Protein shake before the gym.
Lots of coffee.
Ditto for tea.
Scrambled eggs on toast.
Tonight we're having chilli - beef mince, onions, garlic, tomatoes, tomato puree, peppers, courgette, black beans, red kidney beans, spices, rice, blue cheese, avocado, possibly some leftover cooked swede in lieu of sweet potato or butternut squash, spinach (end of the current salad bag), coriander leaves, spring onion greens, GF tortilla chips if there are any left in the cupboard, some GF wraps (other half of this week's chilli beef and pepper wraps).
Tomorrow's dinner will be chicken pieces with Allspice, chilli and onion, garlic, thyme, rice, beans and veg, and plantain if I can be bothered to nip over to the shop.
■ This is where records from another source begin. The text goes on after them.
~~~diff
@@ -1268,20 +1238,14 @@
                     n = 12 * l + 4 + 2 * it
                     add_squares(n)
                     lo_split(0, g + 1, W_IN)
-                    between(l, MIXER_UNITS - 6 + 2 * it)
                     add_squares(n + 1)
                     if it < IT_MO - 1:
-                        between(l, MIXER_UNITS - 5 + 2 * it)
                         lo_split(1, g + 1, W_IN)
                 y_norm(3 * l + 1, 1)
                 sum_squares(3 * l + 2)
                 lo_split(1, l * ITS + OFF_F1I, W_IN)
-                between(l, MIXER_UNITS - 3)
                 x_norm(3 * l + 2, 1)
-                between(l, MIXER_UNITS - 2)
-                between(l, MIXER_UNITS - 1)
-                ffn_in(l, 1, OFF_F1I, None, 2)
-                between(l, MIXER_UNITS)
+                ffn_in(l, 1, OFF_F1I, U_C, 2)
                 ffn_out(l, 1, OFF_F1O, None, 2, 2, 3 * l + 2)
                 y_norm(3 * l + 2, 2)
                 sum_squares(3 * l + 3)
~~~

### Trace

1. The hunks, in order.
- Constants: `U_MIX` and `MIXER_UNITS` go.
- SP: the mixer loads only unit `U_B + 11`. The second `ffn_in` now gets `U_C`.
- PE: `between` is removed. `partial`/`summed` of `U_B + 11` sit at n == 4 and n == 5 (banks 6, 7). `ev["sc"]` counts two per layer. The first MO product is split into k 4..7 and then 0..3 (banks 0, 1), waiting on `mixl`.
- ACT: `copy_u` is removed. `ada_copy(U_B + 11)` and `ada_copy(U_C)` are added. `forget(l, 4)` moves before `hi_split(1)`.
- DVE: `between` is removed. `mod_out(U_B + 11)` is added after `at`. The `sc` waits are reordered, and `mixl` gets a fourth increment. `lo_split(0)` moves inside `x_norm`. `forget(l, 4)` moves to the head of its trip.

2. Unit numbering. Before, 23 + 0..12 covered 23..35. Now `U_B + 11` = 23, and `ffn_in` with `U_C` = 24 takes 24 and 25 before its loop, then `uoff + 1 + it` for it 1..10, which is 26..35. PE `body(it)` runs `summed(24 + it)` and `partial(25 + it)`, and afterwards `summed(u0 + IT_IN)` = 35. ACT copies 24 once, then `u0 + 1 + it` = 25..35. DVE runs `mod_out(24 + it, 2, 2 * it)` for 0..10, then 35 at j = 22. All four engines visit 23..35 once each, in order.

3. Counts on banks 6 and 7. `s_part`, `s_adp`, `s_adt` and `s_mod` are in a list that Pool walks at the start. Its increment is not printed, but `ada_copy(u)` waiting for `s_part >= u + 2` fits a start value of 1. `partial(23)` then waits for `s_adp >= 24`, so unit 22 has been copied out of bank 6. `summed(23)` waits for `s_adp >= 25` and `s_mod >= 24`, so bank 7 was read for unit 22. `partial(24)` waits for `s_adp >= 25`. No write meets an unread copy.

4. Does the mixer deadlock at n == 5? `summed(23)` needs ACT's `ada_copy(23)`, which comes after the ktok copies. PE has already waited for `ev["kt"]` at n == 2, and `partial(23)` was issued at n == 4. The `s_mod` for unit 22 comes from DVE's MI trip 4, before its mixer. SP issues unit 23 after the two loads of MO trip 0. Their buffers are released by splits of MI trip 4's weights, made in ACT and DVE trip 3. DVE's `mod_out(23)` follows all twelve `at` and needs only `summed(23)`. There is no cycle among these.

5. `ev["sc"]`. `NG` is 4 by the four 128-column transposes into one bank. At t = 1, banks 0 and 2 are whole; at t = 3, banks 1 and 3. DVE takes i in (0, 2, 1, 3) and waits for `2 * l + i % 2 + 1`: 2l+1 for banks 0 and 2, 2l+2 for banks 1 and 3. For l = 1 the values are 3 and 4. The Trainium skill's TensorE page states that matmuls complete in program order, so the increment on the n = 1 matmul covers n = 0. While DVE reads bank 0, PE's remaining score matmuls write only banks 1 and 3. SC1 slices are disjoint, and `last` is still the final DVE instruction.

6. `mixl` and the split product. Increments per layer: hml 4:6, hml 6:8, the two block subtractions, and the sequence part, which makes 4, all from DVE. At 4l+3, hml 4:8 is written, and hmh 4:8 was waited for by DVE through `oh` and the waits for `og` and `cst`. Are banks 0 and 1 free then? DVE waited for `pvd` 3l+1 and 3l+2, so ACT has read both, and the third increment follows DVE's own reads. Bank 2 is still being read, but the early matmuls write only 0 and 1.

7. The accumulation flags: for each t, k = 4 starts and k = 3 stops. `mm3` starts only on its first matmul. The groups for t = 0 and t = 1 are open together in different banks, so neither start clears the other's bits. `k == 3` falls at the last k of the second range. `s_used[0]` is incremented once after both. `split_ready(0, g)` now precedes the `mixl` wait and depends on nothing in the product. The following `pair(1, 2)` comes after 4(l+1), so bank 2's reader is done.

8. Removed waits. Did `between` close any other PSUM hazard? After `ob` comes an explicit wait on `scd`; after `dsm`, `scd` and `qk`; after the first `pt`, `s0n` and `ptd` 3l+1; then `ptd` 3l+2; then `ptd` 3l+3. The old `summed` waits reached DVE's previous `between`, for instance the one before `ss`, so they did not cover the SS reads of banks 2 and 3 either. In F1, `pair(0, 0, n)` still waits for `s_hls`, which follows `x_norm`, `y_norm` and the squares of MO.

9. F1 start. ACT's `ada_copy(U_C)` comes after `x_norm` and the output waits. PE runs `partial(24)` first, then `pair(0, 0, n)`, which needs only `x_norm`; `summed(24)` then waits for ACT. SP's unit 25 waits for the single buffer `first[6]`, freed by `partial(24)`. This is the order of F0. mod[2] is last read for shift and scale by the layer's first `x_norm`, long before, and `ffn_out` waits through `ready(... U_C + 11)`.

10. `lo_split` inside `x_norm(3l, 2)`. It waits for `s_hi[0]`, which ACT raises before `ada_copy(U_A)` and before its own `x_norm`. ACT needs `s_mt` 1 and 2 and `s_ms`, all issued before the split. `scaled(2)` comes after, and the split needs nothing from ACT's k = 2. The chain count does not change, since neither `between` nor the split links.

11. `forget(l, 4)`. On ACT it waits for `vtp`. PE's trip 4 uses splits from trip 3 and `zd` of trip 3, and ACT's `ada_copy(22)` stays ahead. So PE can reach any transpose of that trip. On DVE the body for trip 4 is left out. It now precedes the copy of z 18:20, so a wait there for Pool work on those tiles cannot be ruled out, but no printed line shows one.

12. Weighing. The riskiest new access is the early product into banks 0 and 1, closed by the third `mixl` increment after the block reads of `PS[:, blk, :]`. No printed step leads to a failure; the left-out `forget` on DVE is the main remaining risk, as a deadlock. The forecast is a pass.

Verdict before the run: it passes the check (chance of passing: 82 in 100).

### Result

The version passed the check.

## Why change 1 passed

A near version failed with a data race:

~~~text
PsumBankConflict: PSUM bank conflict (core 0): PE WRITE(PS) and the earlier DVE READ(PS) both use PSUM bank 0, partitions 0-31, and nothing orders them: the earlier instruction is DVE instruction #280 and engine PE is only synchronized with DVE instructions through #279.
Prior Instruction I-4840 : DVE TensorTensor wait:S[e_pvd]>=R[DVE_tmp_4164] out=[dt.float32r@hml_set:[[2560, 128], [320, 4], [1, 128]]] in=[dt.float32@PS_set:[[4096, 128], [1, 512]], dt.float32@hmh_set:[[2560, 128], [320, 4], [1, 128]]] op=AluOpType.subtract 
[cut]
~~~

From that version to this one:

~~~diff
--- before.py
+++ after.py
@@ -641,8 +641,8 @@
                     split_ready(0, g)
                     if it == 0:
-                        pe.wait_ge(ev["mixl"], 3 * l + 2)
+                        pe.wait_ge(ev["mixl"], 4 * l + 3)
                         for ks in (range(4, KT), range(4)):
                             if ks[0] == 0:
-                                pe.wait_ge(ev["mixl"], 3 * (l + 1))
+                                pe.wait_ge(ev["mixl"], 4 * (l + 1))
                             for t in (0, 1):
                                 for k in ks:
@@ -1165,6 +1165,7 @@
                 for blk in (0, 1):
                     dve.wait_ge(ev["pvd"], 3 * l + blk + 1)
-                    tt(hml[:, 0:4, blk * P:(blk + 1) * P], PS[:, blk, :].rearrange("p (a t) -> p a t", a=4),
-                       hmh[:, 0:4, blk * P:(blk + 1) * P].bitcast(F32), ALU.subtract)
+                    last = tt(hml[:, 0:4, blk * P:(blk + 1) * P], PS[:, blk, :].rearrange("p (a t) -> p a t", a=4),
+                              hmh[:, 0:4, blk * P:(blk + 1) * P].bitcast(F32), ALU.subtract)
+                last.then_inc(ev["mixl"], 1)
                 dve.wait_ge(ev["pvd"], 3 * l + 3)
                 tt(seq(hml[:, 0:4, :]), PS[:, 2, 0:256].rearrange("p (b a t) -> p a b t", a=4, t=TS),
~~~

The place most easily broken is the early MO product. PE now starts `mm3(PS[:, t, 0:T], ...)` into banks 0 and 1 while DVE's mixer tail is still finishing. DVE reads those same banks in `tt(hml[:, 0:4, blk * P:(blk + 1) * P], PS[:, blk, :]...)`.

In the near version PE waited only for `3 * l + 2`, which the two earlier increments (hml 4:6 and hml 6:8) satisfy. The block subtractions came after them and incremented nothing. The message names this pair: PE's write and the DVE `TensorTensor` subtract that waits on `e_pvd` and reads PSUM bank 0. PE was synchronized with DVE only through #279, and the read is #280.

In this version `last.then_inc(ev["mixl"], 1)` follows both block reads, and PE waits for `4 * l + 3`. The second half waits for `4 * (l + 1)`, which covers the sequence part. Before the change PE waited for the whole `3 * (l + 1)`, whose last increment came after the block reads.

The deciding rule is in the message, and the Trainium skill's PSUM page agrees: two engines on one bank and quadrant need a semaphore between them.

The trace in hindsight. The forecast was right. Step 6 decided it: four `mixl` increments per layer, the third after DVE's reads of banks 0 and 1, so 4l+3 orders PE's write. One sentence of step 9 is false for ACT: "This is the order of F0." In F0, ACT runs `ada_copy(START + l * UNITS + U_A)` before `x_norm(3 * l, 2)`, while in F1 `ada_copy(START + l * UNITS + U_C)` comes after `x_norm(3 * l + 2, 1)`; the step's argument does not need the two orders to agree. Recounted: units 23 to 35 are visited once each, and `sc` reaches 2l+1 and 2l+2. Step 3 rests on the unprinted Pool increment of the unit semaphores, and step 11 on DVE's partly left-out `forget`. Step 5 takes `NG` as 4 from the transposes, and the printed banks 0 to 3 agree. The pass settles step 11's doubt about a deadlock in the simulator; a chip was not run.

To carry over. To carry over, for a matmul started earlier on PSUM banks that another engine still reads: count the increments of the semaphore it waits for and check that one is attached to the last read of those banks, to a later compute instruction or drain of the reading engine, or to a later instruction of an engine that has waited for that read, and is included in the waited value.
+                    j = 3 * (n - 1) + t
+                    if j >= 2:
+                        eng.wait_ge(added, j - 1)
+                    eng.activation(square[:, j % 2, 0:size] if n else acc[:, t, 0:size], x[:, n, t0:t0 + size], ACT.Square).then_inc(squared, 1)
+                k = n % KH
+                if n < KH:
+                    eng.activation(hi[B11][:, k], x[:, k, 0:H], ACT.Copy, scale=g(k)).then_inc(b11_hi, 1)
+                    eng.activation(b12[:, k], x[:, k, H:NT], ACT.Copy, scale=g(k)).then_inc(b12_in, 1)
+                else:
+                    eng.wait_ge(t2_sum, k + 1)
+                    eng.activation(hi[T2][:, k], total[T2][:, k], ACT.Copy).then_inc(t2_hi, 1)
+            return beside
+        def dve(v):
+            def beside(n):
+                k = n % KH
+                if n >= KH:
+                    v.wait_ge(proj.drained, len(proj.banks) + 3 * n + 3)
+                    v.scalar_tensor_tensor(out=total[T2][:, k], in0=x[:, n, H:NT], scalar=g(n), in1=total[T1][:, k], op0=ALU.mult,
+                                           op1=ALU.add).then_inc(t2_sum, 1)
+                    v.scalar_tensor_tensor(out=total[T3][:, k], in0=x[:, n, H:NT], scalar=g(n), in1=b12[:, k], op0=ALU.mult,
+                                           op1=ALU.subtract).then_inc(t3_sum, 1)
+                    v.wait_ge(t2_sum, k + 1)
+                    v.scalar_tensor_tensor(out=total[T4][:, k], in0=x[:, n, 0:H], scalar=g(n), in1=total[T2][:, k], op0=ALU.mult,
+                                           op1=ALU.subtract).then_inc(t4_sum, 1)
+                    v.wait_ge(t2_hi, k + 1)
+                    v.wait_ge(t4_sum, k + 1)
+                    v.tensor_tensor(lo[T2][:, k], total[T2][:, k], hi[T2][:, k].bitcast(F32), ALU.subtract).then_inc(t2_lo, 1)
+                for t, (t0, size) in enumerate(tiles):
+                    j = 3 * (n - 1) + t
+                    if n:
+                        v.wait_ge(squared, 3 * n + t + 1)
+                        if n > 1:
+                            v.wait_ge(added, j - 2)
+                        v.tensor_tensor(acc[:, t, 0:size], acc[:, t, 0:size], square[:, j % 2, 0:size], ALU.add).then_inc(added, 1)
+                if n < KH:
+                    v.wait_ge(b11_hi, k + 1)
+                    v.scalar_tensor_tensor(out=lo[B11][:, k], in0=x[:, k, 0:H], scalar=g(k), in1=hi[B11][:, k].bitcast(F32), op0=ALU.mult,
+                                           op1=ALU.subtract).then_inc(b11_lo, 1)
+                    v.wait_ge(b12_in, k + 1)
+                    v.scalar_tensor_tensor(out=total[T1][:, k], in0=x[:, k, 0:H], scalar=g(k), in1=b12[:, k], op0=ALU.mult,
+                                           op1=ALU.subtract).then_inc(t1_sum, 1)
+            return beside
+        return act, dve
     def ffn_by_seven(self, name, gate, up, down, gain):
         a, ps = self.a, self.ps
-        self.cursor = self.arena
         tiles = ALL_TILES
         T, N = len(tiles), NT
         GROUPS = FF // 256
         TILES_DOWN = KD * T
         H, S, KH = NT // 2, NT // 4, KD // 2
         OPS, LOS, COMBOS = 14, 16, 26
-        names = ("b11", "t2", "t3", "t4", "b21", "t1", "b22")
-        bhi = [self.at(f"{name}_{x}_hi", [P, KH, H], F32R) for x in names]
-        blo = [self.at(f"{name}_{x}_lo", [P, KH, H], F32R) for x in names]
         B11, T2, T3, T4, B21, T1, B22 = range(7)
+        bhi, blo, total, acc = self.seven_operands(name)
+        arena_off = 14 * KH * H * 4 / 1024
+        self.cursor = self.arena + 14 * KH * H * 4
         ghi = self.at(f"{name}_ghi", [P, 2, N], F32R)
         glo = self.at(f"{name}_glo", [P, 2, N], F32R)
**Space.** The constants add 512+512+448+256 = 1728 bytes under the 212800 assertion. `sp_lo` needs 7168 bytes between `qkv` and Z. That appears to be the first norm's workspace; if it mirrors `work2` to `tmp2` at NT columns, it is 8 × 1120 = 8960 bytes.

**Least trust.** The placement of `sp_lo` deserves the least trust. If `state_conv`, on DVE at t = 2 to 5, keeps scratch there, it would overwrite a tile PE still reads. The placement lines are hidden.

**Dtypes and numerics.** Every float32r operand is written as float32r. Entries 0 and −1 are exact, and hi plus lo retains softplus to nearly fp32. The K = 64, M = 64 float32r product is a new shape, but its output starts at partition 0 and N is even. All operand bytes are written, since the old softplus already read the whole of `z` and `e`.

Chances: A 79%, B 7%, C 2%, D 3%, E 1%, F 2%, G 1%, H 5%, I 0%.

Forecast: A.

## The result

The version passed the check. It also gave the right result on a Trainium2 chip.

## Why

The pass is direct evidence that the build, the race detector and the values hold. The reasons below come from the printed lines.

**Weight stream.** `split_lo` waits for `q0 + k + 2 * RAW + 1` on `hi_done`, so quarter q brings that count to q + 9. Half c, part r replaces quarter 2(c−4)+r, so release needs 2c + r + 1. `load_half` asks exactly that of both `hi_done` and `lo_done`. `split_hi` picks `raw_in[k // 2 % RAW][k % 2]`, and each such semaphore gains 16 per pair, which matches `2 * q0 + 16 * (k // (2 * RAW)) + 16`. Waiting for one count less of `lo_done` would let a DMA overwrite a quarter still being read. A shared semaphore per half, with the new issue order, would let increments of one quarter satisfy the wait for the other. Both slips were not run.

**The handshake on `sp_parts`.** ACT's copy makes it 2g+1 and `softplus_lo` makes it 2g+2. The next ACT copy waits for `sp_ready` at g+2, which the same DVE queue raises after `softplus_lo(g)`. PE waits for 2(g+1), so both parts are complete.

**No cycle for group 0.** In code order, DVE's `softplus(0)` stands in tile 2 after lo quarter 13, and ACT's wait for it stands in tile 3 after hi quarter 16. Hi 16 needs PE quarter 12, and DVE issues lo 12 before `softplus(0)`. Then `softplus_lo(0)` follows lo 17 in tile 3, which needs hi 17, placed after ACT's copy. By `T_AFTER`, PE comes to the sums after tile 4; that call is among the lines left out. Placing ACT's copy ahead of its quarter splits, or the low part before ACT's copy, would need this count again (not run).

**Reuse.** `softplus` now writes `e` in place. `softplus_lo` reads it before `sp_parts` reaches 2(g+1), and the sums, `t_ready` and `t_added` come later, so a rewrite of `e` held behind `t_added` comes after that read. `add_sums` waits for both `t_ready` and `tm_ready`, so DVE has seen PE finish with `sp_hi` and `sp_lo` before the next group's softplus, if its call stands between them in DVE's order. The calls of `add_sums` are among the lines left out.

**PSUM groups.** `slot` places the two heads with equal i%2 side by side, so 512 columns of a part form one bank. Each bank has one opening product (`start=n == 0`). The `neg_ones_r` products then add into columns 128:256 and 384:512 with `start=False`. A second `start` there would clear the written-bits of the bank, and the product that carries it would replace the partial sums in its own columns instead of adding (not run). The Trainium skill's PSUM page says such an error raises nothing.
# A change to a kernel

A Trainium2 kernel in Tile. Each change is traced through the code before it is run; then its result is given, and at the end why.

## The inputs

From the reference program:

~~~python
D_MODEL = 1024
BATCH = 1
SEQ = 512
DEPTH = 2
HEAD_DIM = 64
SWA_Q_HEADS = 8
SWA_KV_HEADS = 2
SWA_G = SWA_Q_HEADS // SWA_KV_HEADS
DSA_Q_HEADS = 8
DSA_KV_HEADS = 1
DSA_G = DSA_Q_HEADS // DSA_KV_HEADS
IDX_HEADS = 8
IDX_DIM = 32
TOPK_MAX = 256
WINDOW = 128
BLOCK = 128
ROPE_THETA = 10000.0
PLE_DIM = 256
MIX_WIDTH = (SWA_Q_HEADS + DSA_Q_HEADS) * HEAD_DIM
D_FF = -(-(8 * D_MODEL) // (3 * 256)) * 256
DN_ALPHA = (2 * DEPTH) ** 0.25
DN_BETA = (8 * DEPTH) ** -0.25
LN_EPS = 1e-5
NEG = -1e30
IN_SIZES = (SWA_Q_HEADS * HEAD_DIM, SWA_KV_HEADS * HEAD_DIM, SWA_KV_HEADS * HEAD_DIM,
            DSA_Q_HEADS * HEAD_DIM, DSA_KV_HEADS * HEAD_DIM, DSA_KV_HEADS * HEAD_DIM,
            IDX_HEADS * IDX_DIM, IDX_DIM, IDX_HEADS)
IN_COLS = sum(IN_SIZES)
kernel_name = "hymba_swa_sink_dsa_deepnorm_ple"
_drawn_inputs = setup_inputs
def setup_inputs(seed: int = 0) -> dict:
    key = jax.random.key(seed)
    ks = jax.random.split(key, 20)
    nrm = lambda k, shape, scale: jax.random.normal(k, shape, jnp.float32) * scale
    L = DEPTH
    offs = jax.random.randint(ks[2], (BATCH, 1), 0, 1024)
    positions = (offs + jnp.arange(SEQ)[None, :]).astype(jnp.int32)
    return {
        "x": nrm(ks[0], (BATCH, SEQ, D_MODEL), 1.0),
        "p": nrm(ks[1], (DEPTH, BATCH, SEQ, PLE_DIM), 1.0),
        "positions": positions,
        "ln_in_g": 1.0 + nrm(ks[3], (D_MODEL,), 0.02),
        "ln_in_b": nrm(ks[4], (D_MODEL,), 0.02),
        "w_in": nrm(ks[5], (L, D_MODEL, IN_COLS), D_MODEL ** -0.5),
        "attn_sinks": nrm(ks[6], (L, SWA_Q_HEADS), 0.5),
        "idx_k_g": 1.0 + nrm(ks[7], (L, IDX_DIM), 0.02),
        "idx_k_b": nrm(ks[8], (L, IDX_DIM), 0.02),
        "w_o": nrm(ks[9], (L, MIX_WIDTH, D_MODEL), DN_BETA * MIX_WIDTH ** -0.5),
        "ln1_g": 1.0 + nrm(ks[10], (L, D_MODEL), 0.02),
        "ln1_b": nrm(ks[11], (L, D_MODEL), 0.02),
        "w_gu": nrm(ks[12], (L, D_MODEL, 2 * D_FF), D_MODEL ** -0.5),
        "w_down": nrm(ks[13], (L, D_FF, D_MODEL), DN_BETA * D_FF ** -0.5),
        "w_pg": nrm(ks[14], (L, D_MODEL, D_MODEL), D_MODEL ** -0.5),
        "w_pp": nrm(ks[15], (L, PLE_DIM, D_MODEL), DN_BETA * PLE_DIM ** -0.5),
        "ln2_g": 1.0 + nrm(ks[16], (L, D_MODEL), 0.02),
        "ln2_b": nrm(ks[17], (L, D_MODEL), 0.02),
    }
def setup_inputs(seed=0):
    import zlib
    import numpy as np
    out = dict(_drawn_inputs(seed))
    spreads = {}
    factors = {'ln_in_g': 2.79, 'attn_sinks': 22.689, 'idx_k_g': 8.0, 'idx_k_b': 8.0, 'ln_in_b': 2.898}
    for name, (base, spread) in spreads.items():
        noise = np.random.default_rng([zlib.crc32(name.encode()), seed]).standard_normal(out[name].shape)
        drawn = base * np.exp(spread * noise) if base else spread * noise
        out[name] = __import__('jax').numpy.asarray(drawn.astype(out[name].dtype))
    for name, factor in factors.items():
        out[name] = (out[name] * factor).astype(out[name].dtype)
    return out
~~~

Or I'll buzz up some green seasoning and dump the pieces in a bag to marinade whilst we get on with doing the garden.
Last night was chicken curry - usual stuff, onion, garlic, chilli, ginger, bay, black pepper, turmeric, clove, cinnamon, cumin, tamarind paste, tomatoes/puree, broccoli, potatoes, mushrooms and poppadoms.
The key to avoiding gluten is veg, spice, potatoes and rice - and then you can add in rice noodles, GF pasta and the general disappointment that is GF bread.